What’s your favourite miniatures game, and why?

What faction or figure have you most wanted to paint?



Cutter image sourced from Corvus Belli catalogue page. Asura image from Justin’s Models Photobucket account.

4 thoughts on “Painting Miniatures: Deathwatch and Infinity

  1. Adam

    I have recently picked up Infinity again after a couple of months’ break and I am totally digging it again. The game mechanics are a lot more frantic than the normal “you-go-I-go” game systems. I still love my 40K, but Infinity is a great diversion from the norm. So is Malifaux AND Warmahordes … the Gators …

    • Rob F.

      Thanks for commenting, Adam! Glad to read you’re digging Infinity. A mate and I are taking Beasts of War’s version of the Quick Start Rules out for a spin this weekend, so just three miniatures on three.

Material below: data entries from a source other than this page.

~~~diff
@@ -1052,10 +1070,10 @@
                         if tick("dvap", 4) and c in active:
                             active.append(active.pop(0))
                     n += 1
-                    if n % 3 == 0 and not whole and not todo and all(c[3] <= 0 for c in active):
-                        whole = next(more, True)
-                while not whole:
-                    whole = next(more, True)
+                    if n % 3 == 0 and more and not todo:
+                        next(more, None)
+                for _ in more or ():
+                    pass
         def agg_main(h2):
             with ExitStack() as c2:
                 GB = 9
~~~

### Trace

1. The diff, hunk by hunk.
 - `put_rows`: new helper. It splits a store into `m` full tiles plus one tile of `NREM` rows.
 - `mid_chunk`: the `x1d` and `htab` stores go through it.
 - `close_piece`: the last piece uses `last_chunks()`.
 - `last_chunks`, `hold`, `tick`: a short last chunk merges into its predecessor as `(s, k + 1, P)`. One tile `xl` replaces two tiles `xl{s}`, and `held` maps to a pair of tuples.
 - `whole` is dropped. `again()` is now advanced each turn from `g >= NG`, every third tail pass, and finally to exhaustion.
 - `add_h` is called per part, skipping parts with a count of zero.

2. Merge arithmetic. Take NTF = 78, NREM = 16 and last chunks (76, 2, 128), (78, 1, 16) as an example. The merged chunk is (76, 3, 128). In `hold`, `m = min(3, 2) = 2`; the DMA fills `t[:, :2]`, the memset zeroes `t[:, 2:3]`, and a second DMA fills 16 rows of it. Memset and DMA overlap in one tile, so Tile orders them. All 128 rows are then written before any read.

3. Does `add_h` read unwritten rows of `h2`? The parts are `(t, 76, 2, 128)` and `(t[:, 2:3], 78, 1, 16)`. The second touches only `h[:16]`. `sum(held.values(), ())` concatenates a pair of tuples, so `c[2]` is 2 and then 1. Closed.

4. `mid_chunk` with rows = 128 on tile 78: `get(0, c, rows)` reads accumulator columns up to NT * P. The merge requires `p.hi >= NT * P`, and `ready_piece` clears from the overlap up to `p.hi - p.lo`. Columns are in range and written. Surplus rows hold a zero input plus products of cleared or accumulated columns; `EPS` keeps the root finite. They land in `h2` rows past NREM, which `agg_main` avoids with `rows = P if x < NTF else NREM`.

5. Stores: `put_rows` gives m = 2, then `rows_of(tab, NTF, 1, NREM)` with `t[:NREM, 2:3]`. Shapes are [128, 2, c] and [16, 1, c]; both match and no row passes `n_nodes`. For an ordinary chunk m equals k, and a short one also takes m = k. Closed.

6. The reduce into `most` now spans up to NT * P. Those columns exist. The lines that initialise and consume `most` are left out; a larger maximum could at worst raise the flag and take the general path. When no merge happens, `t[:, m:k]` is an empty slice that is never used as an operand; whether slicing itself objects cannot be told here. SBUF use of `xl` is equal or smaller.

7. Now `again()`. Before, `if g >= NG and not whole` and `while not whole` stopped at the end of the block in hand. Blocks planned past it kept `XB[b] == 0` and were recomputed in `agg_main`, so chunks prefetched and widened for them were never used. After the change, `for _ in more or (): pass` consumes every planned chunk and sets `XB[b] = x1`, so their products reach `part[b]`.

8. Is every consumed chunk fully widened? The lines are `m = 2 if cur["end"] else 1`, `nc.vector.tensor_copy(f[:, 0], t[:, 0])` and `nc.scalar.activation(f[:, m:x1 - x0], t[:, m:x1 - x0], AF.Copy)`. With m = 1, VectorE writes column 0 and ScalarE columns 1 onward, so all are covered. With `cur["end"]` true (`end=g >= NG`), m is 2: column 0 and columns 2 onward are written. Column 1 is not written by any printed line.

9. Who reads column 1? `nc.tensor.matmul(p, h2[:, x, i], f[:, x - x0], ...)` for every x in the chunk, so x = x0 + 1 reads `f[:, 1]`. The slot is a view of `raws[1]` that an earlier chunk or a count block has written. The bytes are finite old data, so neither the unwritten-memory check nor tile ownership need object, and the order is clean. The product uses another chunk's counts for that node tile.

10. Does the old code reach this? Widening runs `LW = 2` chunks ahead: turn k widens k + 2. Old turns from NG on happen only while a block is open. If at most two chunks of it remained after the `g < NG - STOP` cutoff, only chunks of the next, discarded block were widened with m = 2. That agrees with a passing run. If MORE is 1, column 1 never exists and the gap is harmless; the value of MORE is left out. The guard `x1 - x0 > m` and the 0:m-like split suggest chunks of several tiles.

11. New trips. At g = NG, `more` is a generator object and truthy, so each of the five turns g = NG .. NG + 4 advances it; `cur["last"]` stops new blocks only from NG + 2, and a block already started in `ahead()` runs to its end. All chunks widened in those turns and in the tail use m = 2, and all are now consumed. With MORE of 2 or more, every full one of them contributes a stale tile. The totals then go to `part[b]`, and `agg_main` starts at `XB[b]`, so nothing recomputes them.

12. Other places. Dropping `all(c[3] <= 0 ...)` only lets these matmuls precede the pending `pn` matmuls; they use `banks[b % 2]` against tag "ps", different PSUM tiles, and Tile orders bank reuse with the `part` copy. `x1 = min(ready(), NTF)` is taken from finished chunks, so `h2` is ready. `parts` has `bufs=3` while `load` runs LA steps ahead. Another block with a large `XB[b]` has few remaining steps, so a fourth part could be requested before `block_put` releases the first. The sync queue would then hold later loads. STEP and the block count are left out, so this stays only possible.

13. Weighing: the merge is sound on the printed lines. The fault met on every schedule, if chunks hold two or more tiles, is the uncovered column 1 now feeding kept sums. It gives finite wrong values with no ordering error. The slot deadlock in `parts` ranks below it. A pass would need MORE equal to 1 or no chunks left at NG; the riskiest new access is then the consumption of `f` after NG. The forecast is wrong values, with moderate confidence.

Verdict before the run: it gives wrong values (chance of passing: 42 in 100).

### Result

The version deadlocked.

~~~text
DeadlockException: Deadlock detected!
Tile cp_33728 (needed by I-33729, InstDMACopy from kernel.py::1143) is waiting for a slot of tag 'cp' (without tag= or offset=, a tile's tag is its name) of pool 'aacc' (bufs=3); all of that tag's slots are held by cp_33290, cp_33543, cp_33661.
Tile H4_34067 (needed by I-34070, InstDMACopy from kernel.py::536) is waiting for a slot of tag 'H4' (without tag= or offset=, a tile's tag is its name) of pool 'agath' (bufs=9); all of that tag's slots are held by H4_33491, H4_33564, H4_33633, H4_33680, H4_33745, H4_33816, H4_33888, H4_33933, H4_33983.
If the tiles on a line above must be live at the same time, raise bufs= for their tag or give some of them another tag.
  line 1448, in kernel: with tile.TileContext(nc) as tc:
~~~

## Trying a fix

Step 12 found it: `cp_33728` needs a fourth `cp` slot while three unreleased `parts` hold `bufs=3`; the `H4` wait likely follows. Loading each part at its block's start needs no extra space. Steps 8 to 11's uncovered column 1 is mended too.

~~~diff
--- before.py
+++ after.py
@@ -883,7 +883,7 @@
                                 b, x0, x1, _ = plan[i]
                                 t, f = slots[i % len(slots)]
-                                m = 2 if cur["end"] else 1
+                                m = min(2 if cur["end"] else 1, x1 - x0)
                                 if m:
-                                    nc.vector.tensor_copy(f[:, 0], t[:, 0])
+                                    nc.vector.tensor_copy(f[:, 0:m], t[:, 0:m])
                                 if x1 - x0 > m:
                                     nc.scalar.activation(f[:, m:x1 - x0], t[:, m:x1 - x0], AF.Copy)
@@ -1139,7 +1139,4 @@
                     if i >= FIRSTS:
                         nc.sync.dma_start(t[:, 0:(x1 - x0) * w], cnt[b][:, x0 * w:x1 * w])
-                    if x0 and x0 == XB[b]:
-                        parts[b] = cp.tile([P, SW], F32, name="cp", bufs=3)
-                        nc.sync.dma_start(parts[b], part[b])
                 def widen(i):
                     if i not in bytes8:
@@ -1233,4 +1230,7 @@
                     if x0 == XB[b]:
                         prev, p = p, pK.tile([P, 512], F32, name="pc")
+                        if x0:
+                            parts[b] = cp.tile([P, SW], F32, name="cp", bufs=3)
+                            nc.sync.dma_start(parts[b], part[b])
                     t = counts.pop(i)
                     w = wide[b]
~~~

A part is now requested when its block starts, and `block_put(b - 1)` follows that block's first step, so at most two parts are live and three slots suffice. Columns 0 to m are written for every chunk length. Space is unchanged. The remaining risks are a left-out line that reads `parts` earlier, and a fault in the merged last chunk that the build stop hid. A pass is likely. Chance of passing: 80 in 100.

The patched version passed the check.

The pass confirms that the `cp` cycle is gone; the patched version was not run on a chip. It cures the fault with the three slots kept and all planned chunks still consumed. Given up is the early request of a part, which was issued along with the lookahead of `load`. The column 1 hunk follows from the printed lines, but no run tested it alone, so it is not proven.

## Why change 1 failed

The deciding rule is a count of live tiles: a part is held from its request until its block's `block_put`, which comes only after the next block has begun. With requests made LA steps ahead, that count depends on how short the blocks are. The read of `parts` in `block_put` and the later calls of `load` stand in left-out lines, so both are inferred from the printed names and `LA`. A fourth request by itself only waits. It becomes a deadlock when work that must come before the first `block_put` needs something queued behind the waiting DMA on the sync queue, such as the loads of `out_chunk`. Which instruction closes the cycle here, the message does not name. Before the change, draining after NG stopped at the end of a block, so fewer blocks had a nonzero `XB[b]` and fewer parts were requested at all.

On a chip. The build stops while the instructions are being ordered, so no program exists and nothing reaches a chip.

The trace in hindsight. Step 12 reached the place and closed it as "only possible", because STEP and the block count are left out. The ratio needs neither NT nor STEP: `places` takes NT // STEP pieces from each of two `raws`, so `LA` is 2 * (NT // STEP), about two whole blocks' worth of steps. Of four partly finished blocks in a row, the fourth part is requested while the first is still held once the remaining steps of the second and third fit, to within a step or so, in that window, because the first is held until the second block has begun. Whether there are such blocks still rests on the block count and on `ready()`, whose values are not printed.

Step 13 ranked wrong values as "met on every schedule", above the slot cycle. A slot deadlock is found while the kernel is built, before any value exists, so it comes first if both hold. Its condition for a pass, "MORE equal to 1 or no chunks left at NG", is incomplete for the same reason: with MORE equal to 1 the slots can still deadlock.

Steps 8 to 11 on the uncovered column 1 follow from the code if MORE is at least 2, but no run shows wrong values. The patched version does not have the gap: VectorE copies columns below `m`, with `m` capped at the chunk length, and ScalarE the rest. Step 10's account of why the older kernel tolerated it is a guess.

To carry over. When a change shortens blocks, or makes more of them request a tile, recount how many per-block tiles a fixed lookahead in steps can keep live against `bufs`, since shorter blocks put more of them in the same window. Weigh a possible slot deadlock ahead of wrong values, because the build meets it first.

      Looks like you’re a thorough minis hobbyist! How many figures do you reckon you’ve got? Which are you most proud of, painting wise?

      And how is Malifaux? I’ve been seeing it pop up a lot lately.

      • Adam

        Quick Start rules are definitely a great place to start before getting into the intricate detail of the full blown rule set.
        I am a giant toy soldier nerd and have owned and lost or sold more toysoldiers than I’ve had hot dinners! 🙂 I lost a HEAP when I had to do an emergency house move and a lot of stuff just got left behind.
        It’s hard to say which I am most proud of painting wise. I paint with almost tectonic speed and also one-by-one (which makes getting an army finished a REALLY long process), but as long as I enjoy what I am doing there is satisfaction and pride taken from each model that is eventually finished.
        Malifaux is a bit of a dark horse in that the game mechanics are not dice based, but built around a deck of playing cards. Also, the background is a bit of wild west, steampunk and horror so the world and the figures are really cool too! It’s definitely worth a look.